Frédéric Mermoud’s simmering revenge mystery is less thriller than self-study. Set on the shores of Lake Geneva, the misty miasma wafting across the cold fiord focuses the eye on the mysterious mountains along its shore. Diane (in a powerful performance by Emmanuelle Devos) is standing at the railing of ship crossing the forbidding lake. She has not come to see the world-renowned scenery amongst the alpine shores, but to deal with the demons of a terrible loss.

Her young son, a talented, innocent and beautiful teen, has been killed in a hit-and-run car accident. She is so stricken that she is unable to grieve. Her mind is a whirlpool of emotion that allows for neither sleep nor awakening. Leaning hard against the ships railing, she barely sees the young rogue step up next to her. He is on a mission, too, but of a different sort. He is the kind of man who she might need. The kind who might be able to find her a gun. “It looks beautiful but it is dangerous,” he tells her, pointing to the icy waters layered with thin vapor. “Many people have drowned here.”

The message is well taken, for many have perished where Diane treads. Either the body perishes, or the soul. It is a cold death and Diane is walking on the edge. She meets a man in a cute touristy café and he tells her he has found four cars, and was lucky to be able to do that. Devos’ expression almost tears down the walls of the trendy coffee shop. Only four cars but one of them must be the murder weapon.

So starts the story of Diane’s meeting with Marlene (a radiant Nathalie Baye) and her stalking of those she is convinced killed her son. We are unsure. The evidence is a dark colored car, a larger sedan with twin headlights. This shakiness pervades the entire story, making it hard for writer/director Frédéric Mermoud to build tension. It would have been a better mystery if we were better able to identify with Diane.

As it turns out this is less of a mystery thriller and more of a descent into madness. Like a trekker lost in an alpine whiteout, Diane seizes on anything of any substance regardless of its rational significance. Four cars or a hundred, one of them is the one. The car is for sale and by posing as a buyer, Diane insinuates herself into the dysfunctional family of Marlene. She may be sorry she ever set foot on that rocky shore or Marlene’s situation may be even more mad then her own.

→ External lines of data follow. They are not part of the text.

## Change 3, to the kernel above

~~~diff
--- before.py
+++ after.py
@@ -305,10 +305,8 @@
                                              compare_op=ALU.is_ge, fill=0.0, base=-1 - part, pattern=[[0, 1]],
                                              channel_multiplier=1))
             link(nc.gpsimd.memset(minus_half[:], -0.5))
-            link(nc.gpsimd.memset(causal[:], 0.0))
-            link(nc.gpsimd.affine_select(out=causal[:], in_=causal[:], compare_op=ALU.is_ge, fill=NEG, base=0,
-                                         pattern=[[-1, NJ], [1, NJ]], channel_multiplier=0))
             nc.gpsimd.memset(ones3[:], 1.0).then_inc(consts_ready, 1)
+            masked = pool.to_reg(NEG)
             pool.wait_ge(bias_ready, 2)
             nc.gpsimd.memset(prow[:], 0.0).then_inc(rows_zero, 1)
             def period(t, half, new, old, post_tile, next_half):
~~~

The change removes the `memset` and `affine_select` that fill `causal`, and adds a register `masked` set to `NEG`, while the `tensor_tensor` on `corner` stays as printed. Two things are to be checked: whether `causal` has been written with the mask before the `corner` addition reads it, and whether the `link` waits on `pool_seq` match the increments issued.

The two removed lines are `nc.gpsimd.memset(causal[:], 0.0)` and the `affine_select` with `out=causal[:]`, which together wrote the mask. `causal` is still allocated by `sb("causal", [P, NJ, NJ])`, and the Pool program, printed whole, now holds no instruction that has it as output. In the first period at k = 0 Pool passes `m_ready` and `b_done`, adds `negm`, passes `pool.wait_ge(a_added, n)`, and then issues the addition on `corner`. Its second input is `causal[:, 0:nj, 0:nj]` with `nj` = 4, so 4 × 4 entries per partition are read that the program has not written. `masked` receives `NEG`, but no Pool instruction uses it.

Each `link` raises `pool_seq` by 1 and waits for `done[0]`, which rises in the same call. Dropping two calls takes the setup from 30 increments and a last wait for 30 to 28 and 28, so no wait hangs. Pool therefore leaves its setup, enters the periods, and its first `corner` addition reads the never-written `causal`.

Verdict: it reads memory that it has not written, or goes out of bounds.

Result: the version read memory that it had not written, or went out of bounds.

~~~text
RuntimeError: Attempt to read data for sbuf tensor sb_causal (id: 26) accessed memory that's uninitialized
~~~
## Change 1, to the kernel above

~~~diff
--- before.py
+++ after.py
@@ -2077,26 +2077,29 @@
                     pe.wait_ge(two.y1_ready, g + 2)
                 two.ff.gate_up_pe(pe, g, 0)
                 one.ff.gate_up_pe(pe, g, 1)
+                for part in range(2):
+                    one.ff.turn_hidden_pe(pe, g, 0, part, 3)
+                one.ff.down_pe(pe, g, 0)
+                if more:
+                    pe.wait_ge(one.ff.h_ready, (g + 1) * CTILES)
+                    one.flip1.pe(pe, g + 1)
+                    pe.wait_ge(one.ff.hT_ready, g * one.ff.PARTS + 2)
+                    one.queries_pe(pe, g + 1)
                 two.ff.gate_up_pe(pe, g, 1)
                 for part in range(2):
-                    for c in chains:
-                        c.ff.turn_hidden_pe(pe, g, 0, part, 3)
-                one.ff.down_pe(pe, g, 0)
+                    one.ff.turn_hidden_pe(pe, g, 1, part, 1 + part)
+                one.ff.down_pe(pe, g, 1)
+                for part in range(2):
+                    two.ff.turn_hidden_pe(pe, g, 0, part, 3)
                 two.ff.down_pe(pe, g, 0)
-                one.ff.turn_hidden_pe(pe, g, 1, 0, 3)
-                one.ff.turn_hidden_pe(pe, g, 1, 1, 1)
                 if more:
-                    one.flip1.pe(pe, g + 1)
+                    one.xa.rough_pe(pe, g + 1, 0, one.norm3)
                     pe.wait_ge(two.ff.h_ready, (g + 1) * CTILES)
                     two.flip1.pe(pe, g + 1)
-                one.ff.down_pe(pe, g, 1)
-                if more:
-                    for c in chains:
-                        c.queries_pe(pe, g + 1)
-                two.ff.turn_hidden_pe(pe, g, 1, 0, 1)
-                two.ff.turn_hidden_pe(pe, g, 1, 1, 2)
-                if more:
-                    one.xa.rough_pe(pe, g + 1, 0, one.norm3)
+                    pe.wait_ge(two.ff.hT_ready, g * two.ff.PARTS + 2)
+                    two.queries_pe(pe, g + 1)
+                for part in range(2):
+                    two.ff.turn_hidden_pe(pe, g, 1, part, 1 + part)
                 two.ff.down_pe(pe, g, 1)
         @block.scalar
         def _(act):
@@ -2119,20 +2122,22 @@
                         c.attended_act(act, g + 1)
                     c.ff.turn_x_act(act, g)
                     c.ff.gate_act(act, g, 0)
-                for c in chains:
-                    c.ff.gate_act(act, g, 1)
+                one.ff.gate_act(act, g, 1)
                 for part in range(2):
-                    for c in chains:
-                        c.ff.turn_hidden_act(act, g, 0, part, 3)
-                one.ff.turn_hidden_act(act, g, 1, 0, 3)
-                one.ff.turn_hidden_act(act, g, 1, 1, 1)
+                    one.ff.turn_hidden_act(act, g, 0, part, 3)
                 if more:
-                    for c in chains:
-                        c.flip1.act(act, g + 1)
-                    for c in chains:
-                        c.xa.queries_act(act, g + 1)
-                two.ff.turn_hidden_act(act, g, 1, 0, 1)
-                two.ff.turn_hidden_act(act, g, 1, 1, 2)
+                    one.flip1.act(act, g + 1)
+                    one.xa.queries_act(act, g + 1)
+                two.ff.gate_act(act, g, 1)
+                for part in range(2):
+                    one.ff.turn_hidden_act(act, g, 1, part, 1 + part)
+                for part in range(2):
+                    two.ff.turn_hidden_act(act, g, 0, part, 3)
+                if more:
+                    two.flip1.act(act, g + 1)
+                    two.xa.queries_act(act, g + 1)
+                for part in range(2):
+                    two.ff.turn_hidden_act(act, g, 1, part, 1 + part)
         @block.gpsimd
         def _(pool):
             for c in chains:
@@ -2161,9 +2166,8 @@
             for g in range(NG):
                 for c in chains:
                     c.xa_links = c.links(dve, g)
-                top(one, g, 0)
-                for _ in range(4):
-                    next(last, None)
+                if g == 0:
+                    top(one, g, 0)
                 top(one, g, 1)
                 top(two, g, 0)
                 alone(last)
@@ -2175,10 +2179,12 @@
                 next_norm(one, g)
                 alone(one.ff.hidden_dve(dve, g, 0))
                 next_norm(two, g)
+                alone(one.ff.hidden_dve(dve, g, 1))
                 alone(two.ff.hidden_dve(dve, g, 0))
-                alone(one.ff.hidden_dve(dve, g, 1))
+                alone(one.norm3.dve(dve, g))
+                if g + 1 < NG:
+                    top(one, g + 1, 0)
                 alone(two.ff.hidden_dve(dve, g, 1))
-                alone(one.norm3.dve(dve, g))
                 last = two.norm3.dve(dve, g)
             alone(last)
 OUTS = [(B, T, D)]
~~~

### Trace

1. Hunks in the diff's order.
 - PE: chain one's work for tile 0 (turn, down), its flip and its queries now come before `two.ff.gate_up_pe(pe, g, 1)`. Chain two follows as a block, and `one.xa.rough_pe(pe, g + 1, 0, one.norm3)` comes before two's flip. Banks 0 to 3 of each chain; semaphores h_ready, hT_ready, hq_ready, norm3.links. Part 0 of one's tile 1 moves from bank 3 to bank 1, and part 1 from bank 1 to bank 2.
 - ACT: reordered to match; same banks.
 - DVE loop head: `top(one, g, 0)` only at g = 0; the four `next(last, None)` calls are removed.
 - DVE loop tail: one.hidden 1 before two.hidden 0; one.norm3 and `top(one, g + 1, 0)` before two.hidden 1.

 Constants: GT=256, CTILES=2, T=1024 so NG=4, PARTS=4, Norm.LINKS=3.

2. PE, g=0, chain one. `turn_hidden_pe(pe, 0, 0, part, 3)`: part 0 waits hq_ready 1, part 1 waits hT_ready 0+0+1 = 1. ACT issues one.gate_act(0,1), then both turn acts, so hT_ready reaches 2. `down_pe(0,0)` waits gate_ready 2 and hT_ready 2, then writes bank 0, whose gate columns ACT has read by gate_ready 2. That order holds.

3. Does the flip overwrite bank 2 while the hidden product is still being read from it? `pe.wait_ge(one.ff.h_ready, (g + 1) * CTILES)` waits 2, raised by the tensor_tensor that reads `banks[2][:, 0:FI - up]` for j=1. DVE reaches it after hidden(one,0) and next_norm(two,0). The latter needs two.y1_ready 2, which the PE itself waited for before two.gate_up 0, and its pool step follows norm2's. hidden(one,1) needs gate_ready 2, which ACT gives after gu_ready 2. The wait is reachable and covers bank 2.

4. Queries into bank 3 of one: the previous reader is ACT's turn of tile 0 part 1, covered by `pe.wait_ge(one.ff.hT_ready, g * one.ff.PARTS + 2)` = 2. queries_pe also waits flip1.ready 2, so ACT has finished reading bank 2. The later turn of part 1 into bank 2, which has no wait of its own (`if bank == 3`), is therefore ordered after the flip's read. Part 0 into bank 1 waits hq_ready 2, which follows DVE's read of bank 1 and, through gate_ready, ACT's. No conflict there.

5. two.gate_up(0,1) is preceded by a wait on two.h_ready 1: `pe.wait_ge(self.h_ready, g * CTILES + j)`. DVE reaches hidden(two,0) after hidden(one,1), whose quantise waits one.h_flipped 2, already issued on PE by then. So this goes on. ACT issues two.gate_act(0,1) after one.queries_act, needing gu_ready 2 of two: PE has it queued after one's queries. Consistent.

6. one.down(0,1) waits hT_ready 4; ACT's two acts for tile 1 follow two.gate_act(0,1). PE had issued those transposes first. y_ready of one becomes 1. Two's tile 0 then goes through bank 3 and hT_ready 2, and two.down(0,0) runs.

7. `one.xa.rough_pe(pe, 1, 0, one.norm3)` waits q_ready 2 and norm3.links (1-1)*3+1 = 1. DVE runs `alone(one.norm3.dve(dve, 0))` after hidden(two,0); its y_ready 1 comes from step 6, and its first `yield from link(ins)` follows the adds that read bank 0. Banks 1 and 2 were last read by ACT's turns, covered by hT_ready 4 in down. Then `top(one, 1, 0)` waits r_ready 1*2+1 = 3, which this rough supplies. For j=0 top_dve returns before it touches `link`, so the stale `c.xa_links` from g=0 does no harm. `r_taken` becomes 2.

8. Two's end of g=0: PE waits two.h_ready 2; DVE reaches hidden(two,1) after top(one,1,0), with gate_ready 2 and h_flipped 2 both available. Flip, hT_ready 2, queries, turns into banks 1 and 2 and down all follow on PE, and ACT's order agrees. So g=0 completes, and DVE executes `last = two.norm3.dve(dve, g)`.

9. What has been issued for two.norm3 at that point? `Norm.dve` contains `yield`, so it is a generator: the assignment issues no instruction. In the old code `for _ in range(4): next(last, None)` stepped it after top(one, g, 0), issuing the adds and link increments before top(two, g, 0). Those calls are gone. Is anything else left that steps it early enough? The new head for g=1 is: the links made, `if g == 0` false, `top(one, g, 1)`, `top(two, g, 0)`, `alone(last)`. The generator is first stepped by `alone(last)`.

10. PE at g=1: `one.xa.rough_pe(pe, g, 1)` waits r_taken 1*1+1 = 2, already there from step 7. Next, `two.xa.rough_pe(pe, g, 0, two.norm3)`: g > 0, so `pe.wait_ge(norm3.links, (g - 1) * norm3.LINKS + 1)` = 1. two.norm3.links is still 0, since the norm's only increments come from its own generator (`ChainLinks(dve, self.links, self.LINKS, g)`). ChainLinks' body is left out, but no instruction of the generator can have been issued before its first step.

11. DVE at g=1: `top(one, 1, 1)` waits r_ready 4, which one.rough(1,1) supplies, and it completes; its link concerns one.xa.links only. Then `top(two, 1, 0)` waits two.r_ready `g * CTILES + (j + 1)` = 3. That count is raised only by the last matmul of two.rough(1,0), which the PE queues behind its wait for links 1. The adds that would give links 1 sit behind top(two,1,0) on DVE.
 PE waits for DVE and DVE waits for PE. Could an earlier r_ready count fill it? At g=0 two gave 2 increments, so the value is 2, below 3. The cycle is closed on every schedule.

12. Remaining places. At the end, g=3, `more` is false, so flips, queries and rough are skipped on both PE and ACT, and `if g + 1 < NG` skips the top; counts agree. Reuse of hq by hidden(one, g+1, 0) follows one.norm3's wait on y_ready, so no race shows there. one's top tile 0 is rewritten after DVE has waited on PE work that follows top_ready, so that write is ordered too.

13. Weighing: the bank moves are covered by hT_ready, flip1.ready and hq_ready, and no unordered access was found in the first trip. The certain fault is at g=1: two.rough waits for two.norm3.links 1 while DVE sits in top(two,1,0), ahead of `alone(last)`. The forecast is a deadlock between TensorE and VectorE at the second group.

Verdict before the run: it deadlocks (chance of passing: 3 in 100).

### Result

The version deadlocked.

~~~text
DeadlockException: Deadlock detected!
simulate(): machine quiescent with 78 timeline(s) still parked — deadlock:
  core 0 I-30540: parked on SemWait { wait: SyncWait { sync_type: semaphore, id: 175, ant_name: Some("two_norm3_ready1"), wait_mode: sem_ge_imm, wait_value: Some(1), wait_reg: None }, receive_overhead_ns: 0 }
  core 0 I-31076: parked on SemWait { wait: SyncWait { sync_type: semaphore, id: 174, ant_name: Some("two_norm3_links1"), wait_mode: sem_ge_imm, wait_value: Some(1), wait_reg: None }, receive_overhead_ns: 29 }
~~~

Based on the novel by Tatiana De Rosnay, this film adds little to the story except the shimmering acting of Devos and Baye. Both are outstanding, but there is little more to the cast then the two of them. Cinematographer Irina Lubtchansky seems well chosen based on the success of her work in Arnaud Desplechin’s “My Golden Days.” The dreaminess of the setting pockmarked with nightmares of ill-defined guilt and remorse are contrasted with the practical matter of getting up in the morning and existing in the real world. Nathalie Baye is able to bring her work within the loving but dysfunctional sphere of “Catch Me If You Can” husband Christopher Walken’s tilted universe.